Adding support to multiple branching trajectories on RAPToR

This repository contains a demonstration of the RAPToR tool with multiple branching trajectories. The algorithm is described in this paper. The code is based on the original RAPToR implementation.

Implementation

The main function is multige_im in the multige_im.R file.

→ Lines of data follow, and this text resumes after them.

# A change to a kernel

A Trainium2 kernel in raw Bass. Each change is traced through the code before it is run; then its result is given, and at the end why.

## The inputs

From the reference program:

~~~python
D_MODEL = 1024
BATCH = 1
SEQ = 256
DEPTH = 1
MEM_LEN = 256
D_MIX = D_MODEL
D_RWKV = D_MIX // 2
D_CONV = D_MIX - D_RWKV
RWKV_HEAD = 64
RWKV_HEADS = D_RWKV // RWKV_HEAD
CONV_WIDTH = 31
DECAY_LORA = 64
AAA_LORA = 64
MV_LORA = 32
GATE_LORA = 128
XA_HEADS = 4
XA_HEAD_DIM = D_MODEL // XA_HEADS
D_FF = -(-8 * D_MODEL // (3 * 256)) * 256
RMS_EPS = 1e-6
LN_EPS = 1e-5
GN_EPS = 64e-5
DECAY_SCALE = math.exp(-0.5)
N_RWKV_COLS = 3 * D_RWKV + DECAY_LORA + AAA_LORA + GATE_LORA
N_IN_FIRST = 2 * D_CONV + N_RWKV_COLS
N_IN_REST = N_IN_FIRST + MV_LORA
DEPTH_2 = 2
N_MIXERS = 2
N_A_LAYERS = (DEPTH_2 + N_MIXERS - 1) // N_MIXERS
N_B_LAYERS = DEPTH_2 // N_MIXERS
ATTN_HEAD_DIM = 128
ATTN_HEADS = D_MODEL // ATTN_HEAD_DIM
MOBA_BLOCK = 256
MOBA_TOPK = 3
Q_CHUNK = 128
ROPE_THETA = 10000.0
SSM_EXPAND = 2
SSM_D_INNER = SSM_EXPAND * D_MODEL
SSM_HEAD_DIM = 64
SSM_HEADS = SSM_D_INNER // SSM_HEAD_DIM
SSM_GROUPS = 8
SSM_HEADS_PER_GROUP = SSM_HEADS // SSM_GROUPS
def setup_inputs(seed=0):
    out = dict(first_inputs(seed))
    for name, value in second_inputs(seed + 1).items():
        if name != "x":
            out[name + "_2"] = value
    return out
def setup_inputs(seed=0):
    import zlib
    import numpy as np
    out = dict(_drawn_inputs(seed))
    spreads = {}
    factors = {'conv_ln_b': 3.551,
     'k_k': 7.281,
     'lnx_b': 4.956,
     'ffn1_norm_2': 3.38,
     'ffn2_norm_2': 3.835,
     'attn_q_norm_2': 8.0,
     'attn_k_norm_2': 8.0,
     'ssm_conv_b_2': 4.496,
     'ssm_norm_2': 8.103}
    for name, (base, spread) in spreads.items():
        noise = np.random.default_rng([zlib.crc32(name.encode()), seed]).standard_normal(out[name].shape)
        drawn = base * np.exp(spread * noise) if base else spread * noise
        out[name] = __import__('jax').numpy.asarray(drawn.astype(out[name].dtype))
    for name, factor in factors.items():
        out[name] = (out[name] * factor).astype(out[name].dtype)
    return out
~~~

Parameters: X: Expression matrix (genes by samples), expecting log1p(tpm) p: Pheno data, samples as rows. Must at the minimum have the variables used in formulas. lineages: named list of vectors of indices or booleans defining each lineage formulas: the formulas to use for each model. can be given as - a single formula to use the same for all lineages/components - a vector of size length(lineages) to use lineage-specific formulas - a vector of size length(ncs) to use component-specific formulas - a matrix of dim [length(lineages), length(ncs)] to use lineage- and component-specific formulas

Returns: dim_red: whether to use pca/ica nc: the number of components to extract ncs (optional): which components to keeo. defaults to 1:nc.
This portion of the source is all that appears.